Sudah hampir lima belas menit, tak ada yang bicara. Aku dan Rey sama-sama terdiam dalam kecamuk hati masing-masing. Sejujurnya, aku tak pernah menginginkan suasana seperti ini. Tapi aku rasa aku sudah harus mulai membicarakan masalah hatiku. Agar dapat diatasi bersama.
“Aku tahu kamu mulai bosen ke aku, Rey.”
Rey masih terdiam. Namun matanya sudah beralih ke arahku. Dia menatapku dengan tatapan yang entah. Aku tak dapat mendefinisikannya. Dia hanya terlihat lelah.

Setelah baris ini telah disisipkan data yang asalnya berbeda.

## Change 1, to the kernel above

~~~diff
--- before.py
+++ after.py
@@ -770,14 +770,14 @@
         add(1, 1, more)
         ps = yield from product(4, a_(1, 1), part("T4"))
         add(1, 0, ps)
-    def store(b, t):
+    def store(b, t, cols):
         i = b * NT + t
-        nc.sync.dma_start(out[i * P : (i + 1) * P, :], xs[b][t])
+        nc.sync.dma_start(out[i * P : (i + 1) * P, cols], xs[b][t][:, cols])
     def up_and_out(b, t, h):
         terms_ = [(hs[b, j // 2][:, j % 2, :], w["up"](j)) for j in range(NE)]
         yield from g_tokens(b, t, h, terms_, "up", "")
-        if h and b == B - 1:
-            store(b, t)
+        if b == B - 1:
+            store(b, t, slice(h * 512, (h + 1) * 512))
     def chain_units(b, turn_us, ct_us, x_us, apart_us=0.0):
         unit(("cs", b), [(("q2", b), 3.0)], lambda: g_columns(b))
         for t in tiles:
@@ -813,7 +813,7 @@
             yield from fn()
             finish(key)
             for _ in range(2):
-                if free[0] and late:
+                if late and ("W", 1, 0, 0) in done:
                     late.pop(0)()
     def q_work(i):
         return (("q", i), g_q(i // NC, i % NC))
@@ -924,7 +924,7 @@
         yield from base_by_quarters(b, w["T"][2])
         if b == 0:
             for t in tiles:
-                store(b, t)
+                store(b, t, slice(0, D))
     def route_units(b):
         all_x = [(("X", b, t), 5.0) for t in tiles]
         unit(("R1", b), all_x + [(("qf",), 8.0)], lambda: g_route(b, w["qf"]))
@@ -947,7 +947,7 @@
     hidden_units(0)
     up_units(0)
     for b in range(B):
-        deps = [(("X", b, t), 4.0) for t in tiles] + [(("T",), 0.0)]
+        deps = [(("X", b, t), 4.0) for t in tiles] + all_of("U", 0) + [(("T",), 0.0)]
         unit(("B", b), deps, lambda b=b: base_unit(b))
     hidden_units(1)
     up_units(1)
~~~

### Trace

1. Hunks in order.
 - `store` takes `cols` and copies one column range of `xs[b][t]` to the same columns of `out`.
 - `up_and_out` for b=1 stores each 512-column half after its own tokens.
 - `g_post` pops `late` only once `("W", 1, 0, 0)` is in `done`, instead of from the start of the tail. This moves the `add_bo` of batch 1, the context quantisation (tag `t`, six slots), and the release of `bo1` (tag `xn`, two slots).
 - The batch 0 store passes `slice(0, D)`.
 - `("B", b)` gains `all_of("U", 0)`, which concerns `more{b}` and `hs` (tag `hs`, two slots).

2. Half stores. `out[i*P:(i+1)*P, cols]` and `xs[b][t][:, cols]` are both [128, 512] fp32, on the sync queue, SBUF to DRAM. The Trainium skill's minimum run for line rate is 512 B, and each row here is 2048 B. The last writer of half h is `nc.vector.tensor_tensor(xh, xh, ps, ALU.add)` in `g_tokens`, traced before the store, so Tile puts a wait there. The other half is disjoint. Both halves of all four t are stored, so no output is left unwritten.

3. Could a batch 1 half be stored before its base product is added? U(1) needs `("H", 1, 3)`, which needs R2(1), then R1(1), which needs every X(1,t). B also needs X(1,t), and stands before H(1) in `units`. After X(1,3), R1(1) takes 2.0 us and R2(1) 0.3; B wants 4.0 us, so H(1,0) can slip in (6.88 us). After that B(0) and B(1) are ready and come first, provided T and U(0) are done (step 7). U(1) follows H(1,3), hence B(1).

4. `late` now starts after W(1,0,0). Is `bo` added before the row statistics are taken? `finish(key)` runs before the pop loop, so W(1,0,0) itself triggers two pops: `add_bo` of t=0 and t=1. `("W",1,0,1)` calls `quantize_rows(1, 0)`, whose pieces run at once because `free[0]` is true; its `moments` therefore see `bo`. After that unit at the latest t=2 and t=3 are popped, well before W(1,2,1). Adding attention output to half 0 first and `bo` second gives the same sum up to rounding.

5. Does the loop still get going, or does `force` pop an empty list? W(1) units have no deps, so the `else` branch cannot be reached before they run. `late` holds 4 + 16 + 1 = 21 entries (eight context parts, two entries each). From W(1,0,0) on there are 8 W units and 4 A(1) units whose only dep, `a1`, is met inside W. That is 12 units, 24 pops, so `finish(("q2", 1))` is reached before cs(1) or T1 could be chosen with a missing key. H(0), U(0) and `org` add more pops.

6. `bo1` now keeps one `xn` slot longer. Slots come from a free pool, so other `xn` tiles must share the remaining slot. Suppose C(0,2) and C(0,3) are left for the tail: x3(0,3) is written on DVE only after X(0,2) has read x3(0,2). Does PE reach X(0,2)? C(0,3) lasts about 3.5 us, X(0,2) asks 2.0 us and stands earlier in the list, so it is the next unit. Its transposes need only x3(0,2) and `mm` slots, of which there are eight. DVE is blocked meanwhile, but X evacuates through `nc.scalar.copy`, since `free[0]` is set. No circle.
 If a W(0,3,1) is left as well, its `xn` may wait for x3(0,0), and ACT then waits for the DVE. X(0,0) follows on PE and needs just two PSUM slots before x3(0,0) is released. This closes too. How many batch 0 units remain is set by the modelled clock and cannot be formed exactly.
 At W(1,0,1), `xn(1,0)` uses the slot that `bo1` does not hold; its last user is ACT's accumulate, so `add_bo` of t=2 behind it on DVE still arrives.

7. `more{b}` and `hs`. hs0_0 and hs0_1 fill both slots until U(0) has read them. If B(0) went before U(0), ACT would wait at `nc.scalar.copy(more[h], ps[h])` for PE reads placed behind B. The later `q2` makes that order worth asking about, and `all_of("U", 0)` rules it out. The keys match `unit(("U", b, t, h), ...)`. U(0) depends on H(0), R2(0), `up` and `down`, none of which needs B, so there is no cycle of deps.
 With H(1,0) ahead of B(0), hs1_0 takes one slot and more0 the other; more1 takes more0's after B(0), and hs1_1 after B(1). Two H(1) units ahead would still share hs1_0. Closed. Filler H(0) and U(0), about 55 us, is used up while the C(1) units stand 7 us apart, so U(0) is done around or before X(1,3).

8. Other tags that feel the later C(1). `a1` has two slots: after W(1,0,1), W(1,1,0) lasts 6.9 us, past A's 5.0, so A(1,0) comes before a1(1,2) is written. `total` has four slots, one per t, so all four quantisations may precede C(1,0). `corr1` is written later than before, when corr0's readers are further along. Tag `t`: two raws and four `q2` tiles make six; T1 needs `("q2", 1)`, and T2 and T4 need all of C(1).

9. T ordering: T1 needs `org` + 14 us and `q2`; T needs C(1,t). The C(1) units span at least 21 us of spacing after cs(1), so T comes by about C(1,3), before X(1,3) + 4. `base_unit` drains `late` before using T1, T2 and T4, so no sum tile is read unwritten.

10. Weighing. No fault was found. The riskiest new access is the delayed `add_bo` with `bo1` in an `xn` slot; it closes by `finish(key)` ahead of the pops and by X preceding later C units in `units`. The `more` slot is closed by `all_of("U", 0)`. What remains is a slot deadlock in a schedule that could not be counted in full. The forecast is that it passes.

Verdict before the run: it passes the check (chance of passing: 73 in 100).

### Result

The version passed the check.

“Aku tahu kita butuh banyak waktu untuk kembali ke perasaan masing-masing. Kamu pasti bosen sama aku. Lelah juga sama kegiatan aku. Belum lagi ditambah pekerjaan kamu. Aku tahu kalau aku nggak seharusnya nahan kamu kayak gini. Tapi ayo kita bicarakan. Kita harus gimana?”
Rey menggamit jemariku dan menggenggamnya.
“Cukup percaya aku, Kia. Percaya kalau aku nggak akan pernah ninggalin kamu. Aku nggak akan pernah biarin kamu dan Alysa berjuang tanpa aku. Urusan pekerjaan aku memang makin menggila. Tapi memang ada pilihan? Kalau aku kerja di kantor Papa, keadaannya akan lebih parah dari ini. Aku bahkan nggak akan punya waktu untuk bikinin kamu kopi di rumah.”
Rey benar. Sialnya, dia memang selalu benar. Aku dapat mengerti. Tapi dua minggu? Aku pasti akan sangat merindukannya. Dan aku membenci perasaan-perasaan seperti itu. Mengingatkanku pada perasaan merindukan papa yang sudah tak ada lagi di dunia ini. Aku mencium punggung tangan Rey dan menahan tangisku.
“Aku cuma nggak suka kalau kangen tapi nggak bisa ketemu kamu,” ucapku sedikit merengek.
Rey mengusap rambutku lembut. Sudah delapan tahun pernikahan kami. Dan Rey masih setia menjaga janjinya untuk melindungiku. Pada malam aku meminta untuk Rey menikah denganku, ke depannya sudah tak ada lagi ketenangan. Rey memaksa orang tuanya agar menyetujui pernikahan kami. Mama dan papa Rey juga tidak memiliki alasan yang spesifik untuk menolakku. Well, dari segi fisik aku memiliki tubuh dan wajah yang proposional. Untuk hal akademik pun aku selalu berada di nomor teratas paralel satu angkatan. Dan mama, yang entah bagaimana mendadak menjadi sangat perhatian mengenai rencana pernikahanku. Akhirnya, lima bulan kemudian kami menikah. Tepat saat aku sudah masuk ke semester empat dan Rey yang sudah selesai sidang skripsi.
“Nggak ada yang mudah, kan? Kita udah lewatin banyak hal yang lebih sulit dari ini.” Rey mencoba menenangkanku. Satu dua tetes air mataku jatuh. Dan aku langsung berusaha menguasai diriku. Aku menarik napas dan mencoba tersenyum.
“Kamu belum jawab pertanyaan aku," ucapku merajuk.
“Yang mana?”
“Kamu bosen ke aku, kan?”
“Yang tadi mah bukan pertanyaan. Tapi pernyataan, Kia. Kamu langsung bilang kalau kamu tahu aku bosen ke kamu.”